Wednesday, April 04, 2012

Waiting in the Gunslinger's Office

This is actually a much more
substantial gown than I was
Yesterday afternoon was the annual event known as my Lady Day. Let me rephrase that properly my Lady Parts Day. The annual day where myself (and women everywhere) get to dress in paper clothes, have nightmares from the posters we are forced to look at, and genuinely curse our womanhood. So, if you're a dude and actually still surfed in despite the picture, now might be a good time to move on out and wait until I have another sports post.

Still here? Don't say I didn't warn you. I was in sort of a pickle (that's not a reference to any body part or smell, just a phrase). I had gone to Planned Parenthood last year because I was working but did not have my insurance yet when I needed my annual exam. Thinking that a year was surely PLENTY of time for me to find an actual doctor, I left and went about my business. Until I realized that I was due for another annual visit and had not actually found the aforementioned doctor. Which is why I again found myself in the waiting room of Planned Parenthood typing "Gyno" into my iPhone only to have autocorrect change it to "Gunslinger." Which I kind of prefer calling it now. Except not Planned Parenthood because I imagine saying "Gunslinger" near Planned Parenthood is akin to saying "bomb" on an airplane.

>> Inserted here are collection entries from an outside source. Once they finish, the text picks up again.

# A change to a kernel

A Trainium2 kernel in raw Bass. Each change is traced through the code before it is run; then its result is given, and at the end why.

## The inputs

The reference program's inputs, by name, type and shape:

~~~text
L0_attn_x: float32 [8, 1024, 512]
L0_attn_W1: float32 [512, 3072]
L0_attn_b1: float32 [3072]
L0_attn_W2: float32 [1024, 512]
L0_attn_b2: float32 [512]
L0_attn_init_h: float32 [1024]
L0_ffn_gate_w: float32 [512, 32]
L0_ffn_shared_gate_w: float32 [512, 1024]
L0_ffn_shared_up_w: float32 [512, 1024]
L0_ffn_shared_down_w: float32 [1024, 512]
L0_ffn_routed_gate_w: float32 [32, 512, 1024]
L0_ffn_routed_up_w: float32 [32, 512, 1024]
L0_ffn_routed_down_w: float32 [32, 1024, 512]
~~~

I can imagine the intense self-reflection that goes on in the Planned Parenthood waiting rooms, as I could see it on the faces of others. I, on the other hand, was reflecting in thankfulness that my mother had been overly open about sex as teen. So much so that I actually put off doing the deed way past the national average. But the upside is that I can sit in a Planned Parenthood (or rather ANY gynecologists' office--as I will have a "real" doctor next year) and reasonably predict how my visit will go. And in case I didn't know for sure, the receptionist told me when I checked in that the wait time was about 2 hours from start to finish. Which is another reason that I'll have a real doctor next year. Because those people don't play.

I waited, filled out paperwork, and then was lead to the back to answer those lovely questions. Except now at my age they don't make me blush and when I answer them saying that I have a husband, it seems to relax the nurses a little more. I only wish I had seen my old Nashville doc this year. He had been with me so long and while I kept assuring him that I was loyal to my one man, he was always a little suspect of my truthfulness. Of course, he ran a menopause clinic so I was his only patient smack in the middle of child-bearing years. I halfway think he asked me the litany of questions just to flex his old gyno reflexes. I actually miss him. He was really good.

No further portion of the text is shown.